Here are three quartets from the radical early 
                1960s and one from a decade earlier by a revolutionary. Two are 
                by composers who lead the Polish avant-garde. The other two are 
                a leading Japanese composer and a wild and woolly frontier experimenter. 
                The music-making here is from the early days of the Lasalle. It 
                embodies finesse, elite craft, purity of expression and dedication. 
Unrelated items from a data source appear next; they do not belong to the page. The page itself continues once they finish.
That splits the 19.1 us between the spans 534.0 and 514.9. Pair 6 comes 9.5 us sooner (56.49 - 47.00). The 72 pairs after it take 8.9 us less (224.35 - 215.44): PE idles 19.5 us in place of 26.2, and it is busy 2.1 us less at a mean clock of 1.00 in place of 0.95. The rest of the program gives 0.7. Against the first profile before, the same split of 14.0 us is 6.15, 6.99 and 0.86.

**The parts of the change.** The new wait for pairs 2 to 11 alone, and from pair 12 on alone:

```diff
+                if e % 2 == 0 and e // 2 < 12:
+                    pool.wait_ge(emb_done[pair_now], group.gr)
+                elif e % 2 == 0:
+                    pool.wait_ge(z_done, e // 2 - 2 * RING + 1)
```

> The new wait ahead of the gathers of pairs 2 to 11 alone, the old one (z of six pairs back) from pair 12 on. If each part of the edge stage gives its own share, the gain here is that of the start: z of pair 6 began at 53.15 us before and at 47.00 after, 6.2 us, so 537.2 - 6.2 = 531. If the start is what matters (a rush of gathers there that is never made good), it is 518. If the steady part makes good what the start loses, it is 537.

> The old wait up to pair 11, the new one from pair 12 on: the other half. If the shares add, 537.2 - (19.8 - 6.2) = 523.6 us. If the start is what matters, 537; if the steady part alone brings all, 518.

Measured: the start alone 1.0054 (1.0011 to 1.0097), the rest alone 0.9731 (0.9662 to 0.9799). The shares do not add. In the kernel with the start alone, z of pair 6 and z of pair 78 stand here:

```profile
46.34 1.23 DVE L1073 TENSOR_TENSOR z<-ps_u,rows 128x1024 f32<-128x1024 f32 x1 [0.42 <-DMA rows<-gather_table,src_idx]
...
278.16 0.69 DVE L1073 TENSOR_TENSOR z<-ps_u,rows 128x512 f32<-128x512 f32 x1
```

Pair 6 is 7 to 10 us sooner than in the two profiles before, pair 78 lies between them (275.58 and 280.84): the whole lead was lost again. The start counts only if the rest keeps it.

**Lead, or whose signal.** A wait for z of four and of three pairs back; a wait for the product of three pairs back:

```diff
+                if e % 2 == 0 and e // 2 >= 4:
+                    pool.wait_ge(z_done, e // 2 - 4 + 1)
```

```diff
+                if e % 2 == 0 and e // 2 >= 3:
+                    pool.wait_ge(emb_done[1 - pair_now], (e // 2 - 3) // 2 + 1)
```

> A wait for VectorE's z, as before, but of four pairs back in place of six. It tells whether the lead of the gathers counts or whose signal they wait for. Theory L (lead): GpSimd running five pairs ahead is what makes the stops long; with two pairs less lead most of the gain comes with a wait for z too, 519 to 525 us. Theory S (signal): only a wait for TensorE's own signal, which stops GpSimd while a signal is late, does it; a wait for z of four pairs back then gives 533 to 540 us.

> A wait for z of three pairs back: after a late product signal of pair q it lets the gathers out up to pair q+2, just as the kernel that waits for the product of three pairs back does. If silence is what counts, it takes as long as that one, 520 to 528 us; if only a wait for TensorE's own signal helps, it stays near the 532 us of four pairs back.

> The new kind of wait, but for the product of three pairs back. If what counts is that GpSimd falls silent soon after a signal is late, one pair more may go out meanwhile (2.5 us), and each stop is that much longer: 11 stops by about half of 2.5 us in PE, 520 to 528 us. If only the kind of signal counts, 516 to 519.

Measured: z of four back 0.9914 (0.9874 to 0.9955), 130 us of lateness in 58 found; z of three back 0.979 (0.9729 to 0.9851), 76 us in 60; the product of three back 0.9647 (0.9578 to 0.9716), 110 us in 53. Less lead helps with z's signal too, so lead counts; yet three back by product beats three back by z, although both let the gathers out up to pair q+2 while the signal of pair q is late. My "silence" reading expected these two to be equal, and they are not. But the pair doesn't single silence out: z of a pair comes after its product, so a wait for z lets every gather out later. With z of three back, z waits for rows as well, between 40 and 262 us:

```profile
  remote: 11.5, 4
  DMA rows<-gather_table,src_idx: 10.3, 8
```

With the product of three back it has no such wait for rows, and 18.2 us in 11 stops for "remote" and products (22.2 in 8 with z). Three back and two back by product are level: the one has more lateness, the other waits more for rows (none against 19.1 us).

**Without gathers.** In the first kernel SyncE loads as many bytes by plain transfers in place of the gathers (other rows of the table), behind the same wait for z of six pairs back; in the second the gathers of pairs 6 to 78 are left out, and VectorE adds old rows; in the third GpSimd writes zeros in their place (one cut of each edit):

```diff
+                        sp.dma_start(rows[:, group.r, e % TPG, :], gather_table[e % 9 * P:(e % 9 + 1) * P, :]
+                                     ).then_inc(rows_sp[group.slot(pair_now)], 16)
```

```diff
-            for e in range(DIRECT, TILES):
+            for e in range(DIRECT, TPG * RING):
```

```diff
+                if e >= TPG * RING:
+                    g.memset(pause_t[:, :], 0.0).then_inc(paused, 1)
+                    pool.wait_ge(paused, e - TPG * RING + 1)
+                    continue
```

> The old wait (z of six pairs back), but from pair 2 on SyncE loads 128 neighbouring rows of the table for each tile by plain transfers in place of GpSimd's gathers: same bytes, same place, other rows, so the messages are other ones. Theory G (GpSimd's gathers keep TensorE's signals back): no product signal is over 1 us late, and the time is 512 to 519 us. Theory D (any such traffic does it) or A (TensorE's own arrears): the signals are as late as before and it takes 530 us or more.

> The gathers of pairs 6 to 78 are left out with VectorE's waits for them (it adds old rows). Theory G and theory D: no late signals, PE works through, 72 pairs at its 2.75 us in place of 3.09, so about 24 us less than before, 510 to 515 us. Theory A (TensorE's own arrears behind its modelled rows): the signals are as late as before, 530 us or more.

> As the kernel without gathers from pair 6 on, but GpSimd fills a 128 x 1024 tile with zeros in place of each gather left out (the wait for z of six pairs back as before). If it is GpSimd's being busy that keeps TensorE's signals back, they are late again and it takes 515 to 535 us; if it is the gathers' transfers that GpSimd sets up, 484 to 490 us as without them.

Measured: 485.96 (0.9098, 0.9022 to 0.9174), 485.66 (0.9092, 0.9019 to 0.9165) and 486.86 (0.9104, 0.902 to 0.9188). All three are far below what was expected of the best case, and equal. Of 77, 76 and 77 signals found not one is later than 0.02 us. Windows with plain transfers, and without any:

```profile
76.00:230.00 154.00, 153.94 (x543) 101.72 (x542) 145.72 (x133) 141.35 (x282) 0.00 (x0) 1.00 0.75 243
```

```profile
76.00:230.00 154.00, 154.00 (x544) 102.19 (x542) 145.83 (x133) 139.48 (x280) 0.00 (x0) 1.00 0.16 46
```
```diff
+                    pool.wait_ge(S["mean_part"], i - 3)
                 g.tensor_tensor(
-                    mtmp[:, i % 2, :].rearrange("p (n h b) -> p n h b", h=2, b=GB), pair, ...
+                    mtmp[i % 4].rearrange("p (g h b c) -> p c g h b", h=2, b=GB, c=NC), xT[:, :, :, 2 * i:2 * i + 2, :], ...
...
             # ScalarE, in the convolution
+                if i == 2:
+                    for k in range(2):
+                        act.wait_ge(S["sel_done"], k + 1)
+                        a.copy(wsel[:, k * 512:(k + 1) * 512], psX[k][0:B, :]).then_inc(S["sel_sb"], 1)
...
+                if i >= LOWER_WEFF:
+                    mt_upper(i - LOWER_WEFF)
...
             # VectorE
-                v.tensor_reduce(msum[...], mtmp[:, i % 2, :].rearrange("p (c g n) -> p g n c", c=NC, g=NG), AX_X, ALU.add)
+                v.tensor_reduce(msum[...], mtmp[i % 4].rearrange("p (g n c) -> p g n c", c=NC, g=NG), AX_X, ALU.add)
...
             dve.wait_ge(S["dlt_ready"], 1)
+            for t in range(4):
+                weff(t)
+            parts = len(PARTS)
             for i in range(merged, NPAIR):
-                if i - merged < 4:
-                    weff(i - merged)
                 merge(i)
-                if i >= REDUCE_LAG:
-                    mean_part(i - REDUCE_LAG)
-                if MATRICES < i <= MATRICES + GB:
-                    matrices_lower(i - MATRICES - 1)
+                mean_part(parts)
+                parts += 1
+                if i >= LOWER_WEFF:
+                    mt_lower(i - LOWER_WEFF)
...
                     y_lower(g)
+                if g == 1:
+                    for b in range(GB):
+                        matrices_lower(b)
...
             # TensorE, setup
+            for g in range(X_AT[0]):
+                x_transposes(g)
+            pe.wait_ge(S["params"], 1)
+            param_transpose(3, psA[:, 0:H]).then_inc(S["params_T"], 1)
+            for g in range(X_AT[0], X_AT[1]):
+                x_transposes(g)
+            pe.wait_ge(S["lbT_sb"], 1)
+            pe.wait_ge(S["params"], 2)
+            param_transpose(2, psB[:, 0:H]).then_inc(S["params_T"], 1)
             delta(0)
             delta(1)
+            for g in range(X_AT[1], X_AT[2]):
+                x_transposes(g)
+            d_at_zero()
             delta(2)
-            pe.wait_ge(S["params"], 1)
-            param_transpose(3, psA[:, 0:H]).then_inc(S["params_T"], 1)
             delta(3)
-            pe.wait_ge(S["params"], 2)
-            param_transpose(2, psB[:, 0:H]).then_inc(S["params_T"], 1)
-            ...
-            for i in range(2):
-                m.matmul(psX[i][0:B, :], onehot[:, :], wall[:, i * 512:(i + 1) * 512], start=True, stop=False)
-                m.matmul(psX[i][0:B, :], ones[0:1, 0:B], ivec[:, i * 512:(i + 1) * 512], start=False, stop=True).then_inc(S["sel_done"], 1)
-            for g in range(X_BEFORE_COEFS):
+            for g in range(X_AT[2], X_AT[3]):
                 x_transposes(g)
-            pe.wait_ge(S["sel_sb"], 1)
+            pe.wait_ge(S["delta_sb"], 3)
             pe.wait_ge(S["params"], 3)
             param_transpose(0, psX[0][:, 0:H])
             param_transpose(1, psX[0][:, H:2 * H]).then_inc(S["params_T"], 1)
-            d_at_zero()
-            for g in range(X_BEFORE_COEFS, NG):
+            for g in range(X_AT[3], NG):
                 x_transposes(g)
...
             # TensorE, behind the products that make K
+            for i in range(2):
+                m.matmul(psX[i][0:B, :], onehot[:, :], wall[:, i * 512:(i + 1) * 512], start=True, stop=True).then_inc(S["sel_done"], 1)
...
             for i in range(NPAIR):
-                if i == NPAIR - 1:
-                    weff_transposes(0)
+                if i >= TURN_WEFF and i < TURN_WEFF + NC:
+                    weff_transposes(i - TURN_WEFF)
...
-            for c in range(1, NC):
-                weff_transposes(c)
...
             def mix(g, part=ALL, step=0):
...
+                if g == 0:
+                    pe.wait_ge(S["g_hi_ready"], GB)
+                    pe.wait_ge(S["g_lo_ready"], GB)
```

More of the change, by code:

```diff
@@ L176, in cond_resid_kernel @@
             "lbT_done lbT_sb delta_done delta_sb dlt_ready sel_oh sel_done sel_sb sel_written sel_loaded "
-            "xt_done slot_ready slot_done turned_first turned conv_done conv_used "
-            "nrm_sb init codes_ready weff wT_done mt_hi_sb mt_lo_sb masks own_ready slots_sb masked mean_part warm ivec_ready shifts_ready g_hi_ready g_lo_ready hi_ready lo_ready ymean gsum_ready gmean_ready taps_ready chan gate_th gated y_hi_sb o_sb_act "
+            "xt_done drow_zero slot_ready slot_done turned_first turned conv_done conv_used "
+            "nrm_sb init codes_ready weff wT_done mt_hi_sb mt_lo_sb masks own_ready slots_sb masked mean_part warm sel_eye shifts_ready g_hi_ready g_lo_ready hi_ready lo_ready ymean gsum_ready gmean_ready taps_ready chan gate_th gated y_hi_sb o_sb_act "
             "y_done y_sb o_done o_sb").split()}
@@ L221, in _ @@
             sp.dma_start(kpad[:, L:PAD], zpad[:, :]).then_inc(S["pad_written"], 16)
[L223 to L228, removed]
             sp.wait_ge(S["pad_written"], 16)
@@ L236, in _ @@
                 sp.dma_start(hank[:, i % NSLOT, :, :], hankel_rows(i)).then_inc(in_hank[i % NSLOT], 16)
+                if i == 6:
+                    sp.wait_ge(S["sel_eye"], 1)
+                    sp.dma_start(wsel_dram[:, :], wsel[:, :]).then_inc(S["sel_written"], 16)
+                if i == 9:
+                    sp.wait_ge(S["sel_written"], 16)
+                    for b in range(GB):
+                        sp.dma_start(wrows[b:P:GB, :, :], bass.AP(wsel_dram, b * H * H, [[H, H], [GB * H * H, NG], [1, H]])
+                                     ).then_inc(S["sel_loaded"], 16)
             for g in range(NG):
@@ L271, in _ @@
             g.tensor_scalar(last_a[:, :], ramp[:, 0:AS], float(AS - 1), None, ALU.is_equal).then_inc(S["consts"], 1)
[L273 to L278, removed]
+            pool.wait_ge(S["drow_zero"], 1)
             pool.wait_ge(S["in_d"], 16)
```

                Virtuoso attainment is demanded by these scores and the demands 
                are fully met by the Lasalle. The two movement Lutoslawski is 
                an exercise in mercurial fantasy, a slippery kaleidoscope of episodes 
                in motion, sinister, exciting, buzzing, creaking, shambling, sprinting 
                and suddenly caught up in mediation or in furious motion. The 
                Penderecki opens in salvoes of 
col legno clicking and clattering, 
                spattering and ricocheting across the spectrum. It’s a compact 
                essay in shock staccato which finds a meditative yet equivocal 
                peace at the close. By contrast the Mayuzumi Prelude while certainly 
                written by a disciple of dissonance also incorporates the sounds 
                of Japanese traditional instruments and manners. Its mood is meditative 
                yet anxious. In addition to the liquid swerving pizzicato there 
                are cleanly spun and long held high notes from the violin. The 
                four movement Cage also has a faintly oriental tang mixed with 
                the characteristic ‘fall’ of Dowland’s instrumental lyrics. Indeed 
                much of this work has a faintly antiquarian grace and spirit which 
                when the music becomes animated can suggest a sympathy with Copland. 
                The sound is stunningly close yet not claustrophobic. The collection’s 
                analogue provenance is belied by the virtual silence from and 
                against which this music emerges. You still need a hardy pair 
                of ears and a resiliently receptive mind. There is much here to 
                stimulate if you persist. The Lasalle were after all the 
de 
                luxe ensemble for such music well into the 1970s. This issue 
                is graced with a new and typically informative and thoughtful 
                note by Malcolm Macdonald.